All night long there were blazing infernos all around. Sometimes from here, sometimes from there, suddenly flames would arise, leap towards the sky, as if they were in a conspiracy to burn the very firmament.
The sky would get burnt, all the stars would burn up like fireflies, and their charred remains would be wafted by the wind onto our roofs. This is what I imagined at that time. Then that night came, the night we saw from our rooftop, a man running frenziedly on the road, screaming, followed by a bloodthirsty crowd, ready to pounce on him and finish him off. And then, the sudden gleam of a knife in that darkness. A devastating scream. The man fell down on the ground. We could hear his shrieks of pain for some time. Then everything was quiet.
A quietness worse than a nightmarish silence. Everyone watching from their rooftops seemed to have turned into statues of ice.
Then Daarji spoke in a tone I had never heard before, ‘We will leave in the morning.’
‘Leave? Where to?’ That was the question that hung in the silence around us.
***
Morning had to come. It came.
We saw a heap of intestines lying next to the dead man on the road, before the body was removed.
Beeji was making stuffed paranthas and placing them in a hot box.

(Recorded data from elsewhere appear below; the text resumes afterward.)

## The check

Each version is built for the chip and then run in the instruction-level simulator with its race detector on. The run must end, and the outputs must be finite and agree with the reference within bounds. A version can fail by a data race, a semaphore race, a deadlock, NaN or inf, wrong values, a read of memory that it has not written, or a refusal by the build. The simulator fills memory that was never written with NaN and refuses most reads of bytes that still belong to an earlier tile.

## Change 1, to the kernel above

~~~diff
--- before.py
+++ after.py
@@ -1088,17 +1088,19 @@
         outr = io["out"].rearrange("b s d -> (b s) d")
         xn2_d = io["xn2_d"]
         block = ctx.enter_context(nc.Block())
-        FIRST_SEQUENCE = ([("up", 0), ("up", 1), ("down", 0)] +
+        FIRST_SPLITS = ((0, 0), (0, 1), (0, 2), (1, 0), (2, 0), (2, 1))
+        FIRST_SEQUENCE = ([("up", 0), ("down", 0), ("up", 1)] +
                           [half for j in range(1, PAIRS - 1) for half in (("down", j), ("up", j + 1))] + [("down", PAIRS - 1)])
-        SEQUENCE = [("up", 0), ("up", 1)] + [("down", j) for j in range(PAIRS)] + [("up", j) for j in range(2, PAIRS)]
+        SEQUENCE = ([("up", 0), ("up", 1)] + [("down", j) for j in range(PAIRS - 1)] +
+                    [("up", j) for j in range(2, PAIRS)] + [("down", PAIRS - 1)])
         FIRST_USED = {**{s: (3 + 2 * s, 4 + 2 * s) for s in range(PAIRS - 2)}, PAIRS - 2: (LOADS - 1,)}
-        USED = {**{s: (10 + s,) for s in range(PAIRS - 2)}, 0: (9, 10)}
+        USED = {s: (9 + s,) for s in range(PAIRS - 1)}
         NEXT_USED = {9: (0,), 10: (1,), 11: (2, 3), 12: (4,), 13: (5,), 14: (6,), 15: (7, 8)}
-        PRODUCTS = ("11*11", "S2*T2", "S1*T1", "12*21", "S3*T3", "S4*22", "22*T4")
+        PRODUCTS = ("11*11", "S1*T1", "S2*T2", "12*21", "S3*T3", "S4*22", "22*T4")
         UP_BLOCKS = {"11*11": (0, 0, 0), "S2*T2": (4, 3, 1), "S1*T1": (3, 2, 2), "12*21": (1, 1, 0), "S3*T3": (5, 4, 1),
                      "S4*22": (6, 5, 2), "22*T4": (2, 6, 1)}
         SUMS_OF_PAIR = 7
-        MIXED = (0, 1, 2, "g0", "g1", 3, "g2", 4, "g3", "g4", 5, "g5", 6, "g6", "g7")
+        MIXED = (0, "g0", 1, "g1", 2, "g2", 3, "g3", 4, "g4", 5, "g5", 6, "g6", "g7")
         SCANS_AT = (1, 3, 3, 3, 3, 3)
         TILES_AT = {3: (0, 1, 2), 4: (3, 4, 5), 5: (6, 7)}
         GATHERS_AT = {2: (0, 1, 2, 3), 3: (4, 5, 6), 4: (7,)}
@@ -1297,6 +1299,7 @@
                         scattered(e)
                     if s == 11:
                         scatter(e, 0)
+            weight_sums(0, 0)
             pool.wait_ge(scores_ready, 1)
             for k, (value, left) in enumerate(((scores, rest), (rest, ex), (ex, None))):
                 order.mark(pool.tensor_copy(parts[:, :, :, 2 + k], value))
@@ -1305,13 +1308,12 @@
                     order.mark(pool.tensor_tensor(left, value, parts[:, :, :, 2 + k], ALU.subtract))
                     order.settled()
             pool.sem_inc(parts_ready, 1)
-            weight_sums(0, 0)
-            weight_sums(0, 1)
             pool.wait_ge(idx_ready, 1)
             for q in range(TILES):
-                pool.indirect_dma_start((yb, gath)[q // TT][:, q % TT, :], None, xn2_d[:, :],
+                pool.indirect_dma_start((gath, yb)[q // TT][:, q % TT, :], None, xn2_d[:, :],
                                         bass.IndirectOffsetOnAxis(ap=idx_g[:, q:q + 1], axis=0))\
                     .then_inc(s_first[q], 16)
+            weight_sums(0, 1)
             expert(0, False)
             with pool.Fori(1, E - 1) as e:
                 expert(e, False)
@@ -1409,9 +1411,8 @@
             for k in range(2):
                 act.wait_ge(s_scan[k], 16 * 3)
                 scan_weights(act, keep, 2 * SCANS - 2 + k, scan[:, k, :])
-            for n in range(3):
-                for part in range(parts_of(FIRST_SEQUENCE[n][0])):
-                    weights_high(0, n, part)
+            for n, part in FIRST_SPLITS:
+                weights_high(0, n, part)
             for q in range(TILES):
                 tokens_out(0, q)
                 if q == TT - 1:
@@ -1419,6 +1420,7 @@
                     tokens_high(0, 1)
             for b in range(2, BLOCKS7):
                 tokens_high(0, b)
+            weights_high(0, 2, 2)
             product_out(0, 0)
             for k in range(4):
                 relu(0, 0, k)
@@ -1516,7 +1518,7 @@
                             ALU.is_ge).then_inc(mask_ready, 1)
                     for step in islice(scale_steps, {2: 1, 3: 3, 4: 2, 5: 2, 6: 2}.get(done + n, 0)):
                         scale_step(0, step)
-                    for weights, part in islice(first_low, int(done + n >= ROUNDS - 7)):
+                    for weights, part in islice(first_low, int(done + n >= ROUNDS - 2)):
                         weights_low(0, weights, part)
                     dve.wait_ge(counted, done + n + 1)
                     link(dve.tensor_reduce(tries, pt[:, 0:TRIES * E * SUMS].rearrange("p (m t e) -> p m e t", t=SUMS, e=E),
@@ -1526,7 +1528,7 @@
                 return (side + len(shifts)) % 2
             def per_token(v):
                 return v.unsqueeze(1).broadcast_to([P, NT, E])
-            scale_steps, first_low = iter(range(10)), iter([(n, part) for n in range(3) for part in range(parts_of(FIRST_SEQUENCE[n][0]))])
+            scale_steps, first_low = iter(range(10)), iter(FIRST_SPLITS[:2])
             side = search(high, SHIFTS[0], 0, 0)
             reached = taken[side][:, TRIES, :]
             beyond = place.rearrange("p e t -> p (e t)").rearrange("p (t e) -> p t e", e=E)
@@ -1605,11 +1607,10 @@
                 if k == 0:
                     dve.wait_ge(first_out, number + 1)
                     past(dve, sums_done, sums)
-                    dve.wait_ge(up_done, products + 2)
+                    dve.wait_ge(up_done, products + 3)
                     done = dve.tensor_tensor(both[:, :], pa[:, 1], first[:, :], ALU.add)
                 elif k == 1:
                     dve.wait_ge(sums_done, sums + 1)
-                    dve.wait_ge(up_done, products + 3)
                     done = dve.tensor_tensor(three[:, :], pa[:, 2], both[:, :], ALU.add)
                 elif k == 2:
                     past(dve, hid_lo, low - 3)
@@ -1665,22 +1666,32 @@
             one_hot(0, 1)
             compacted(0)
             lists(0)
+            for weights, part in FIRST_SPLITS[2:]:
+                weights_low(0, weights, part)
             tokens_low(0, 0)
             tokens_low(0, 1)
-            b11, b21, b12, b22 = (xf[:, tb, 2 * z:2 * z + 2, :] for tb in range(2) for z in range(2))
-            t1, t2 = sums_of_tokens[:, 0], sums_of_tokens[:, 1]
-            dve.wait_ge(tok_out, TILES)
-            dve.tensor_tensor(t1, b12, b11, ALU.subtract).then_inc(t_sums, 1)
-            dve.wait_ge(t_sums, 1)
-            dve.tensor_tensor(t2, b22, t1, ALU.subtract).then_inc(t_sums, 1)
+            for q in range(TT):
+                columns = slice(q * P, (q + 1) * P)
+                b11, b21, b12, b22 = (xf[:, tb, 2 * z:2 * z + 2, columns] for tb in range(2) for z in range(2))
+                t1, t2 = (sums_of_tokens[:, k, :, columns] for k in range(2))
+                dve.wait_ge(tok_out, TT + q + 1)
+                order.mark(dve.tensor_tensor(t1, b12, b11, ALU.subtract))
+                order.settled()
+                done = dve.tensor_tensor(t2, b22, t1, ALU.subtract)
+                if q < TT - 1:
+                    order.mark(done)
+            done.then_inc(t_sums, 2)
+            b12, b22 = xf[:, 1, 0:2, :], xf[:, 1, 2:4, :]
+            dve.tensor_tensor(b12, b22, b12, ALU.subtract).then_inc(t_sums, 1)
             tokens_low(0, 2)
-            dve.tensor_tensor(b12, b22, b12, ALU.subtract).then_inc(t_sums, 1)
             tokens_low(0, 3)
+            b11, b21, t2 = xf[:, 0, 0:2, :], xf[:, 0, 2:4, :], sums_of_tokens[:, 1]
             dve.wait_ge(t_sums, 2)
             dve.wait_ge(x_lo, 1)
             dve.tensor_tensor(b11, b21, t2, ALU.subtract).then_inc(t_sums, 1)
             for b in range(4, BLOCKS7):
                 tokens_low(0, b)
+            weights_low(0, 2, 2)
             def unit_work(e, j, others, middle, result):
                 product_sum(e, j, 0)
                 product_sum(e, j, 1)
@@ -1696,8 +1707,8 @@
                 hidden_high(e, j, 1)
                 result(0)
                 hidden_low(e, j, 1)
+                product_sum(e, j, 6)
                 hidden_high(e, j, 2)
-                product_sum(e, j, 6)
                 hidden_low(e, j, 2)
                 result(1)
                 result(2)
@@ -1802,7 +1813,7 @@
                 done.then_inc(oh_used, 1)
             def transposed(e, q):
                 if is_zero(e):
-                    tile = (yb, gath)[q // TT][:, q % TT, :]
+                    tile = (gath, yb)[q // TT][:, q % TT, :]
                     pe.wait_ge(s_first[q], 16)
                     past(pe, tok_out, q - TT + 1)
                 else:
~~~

Daarji said, ‘We’ll take only one trunk, just pack a couple of sets of clothes for us all. Take off your bangles and give them to Baiji. We will take only enough for the journey, these paranthas, one trunk, one earthen pot of water. And nothing else. We have to take the children out of here, that’s all. People are being killed on the way for their belongings. So that’s why nothing is to be taken with us. We just have to reach Shimla somehow.’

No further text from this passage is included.